SOURCE DATA »
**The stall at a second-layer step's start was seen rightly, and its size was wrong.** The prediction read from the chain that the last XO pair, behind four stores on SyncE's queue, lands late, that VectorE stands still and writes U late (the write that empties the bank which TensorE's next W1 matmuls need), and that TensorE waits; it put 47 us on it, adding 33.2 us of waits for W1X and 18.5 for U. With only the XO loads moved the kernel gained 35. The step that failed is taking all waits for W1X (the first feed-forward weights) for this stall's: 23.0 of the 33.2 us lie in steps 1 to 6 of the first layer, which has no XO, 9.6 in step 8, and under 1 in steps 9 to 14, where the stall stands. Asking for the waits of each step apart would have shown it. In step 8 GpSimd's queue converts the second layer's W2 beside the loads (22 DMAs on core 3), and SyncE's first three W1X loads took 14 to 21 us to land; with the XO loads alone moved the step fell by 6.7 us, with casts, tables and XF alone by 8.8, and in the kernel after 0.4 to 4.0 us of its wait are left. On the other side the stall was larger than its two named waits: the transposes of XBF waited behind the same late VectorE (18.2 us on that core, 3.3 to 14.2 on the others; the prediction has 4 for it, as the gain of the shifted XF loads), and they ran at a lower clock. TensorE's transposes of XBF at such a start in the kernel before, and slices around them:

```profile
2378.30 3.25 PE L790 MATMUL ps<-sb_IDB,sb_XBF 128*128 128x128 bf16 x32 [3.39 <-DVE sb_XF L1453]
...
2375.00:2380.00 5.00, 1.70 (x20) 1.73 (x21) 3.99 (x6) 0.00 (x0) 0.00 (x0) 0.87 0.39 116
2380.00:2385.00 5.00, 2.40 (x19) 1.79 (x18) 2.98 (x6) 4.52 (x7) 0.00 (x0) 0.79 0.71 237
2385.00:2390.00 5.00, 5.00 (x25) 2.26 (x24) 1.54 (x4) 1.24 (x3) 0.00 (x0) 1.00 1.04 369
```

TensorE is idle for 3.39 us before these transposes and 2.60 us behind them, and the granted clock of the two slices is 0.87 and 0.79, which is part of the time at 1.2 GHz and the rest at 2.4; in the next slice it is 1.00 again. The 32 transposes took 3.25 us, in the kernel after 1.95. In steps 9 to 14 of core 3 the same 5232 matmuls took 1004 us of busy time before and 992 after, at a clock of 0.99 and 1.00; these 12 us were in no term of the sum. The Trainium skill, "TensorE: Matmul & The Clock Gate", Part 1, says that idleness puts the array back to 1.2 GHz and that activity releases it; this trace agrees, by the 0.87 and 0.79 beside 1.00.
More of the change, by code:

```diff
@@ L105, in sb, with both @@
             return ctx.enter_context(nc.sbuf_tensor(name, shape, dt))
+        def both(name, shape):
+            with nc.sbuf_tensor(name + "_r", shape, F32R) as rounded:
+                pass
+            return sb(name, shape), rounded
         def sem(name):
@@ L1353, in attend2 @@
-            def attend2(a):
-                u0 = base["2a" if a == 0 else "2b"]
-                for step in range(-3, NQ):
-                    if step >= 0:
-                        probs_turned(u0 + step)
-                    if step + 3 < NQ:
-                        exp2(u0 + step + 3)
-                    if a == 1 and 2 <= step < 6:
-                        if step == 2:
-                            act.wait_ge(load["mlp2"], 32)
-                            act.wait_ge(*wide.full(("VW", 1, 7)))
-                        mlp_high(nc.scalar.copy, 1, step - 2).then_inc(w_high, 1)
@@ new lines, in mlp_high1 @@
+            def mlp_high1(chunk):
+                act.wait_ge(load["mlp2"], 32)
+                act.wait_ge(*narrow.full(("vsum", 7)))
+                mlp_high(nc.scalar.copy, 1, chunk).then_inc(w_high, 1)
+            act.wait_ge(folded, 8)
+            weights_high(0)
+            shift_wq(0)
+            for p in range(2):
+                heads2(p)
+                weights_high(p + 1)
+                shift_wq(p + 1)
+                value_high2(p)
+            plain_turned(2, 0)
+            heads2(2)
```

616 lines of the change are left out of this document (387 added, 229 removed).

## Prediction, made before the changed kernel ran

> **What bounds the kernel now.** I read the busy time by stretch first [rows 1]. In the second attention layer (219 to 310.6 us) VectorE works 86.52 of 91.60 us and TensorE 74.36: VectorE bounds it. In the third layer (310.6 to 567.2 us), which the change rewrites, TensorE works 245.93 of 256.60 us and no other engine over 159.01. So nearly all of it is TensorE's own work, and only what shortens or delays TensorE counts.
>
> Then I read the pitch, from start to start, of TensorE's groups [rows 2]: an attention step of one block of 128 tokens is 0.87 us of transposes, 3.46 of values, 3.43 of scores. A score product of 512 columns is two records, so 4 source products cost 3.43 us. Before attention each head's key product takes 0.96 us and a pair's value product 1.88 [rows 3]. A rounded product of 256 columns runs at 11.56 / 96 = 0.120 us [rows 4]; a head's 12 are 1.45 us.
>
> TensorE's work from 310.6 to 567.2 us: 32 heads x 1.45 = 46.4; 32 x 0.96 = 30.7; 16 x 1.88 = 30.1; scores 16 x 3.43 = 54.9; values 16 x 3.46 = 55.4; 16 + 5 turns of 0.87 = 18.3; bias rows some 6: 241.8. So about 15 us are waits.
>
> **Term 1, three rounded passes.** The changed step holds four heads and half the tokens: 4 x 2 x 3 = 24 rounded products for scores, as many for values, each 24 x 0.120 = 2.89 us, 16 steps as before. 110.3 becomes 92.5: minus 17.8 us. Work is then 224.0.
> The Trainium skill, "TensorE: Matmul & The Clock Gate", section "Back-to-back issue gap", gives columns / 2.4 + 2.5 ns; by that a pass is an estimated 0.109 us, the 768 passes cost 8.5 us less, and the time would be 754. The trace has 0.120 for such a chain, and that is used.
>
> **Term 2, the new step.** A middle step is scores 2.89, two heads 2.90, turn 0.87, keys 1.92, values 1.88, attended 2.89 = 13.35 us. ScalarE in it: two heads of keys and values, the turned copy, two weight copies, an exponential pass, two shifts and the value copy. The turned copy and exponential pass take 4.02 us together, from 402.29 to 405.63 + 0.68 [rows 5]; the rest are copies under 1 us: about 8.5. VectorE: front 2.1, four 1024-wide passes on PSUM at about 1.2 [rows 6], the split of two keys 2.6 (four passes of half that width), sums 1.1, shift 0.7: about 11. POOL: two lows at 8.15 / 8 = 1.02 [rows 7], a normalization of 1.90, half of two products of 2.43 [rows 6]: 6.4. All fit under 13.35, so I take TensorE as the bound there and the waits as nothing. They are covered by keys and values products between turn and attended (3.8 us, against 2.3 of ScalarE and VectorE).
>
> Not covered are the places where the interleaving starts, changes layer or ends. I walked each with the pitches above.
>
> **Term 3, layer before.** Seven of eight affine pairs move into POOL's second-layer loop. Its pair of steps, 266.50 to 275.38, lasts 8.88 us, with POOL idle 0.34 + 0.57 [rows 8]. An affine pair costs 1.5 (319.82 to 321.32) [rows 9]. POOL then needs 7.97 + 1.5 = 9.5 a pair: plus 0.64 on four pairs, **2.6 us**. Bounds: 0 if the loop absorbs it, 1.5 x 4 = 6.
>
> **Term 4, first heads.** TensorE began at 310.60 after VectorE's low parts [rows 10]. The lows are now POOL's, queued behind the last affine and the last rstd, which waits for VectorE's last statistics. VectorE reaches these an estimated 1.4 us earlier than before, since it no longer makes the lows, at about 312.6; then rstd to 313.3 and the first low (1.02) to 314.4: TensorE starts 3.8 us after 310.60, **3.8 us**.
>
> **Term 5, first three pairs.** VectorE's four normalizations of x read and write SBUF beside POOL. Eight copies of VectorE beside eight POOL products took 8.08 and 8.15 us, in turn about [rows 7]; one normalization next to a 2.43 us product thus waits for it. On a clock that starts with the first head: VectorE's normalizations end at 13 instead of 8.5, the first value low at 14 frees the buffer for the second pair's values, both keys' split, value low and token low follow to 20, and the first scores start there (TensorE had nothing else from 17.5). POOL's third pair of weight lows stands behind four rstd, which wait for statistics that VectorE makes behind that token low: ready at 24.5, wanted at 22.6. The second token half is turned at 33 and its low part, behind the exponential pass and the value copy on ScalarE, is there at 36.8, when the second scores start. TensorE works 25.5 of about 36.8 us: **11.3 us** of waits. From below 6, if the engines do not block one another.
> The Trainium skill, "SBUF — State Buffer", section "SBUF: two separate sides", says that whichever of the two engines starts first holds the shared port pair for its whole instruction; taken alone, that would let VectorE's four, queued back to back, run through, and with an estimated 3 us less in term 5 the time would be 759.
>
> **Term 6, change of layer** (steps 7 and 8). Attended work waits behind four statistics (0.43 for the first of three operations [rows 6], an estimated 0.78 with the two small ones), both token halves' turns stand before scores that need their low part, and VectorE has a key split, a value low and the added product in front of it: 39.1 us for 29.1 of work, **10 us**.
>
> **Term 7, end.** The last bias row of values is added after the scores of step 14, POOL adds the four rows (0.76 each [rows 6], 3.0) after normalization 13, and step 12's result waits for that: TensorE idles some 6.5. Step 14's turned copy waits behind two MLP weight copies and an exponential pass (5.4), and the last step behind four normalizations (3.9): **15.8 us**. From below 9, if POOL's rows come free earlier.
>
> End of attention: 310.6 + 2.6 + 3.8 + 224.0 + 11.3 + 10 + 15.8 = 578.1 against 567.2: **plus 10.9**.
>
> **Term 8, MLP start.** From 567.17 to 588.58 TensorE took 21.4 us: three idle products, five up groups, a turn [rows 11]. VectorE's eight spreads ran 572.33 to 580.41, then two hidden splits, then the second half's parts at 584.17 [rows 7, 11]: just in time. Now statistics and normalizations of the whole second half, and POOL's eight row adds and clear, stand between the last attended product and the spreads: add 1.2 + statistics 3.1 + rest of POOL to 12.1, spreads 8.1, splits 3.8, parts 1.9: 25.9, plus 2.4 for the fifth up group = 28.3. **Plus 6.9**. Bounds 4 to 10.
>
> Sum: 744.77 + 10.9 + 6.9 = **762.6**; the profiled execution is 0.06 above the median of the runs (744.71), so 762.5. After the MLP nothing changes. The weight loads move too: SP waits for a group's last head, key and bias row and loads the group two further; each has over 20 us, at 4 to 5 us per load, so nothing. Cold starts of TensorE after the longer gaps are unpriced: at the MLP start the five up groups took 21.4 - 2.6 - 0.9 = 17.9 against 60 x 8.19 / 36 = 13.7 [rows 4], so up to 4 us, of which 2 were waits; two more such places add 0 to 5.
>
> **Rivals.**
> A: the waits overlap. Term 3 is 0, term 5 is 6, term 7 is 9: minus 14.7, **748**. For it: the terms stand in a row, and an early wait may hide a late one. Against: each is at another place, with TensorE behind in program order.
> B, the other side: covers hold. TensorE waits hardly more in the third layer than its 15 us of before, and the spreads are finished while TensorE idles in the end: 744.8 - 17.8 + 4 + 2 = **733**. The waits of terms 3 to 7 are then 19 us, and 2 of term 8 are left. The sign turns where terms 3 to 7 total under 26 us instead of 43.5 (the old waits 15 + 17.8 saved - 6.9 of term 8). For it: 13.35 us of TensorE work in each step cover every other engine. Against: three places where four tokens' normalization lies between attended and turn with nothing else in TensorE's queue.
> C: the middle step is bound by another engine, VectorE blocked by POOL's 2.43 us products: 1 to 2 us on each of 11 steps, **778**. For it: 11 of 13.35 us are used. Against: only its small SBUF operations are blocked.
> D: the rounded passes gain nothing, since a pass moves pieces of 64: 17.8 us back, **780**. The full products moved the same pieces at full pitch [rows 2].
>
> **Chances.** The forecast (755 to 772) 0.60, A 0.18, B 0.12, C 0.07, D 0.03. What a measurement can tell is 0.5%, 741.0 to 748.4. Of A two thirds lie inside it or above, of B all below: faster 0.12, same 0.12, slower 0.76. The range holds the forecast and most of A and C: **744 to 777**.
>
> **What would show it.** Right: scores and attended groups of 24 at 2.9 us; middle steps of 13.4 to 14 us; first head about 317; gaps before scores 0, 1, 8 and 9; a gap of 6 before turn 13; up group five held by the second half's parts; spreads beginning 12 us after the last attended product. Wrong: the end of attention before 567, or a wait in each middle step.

TASK OBJECTIVE » Look through the entries above and copy each line that has "shape" in it.

RESULT »
             return ctx.enter_context(nc.sbuf_tensor(name, shape, dt))
+        def both(name, shape):
+            with nc.sbuf_tensor(name + "_r", shape, F32R) as rounded:
+            return sb(name, shape), rounded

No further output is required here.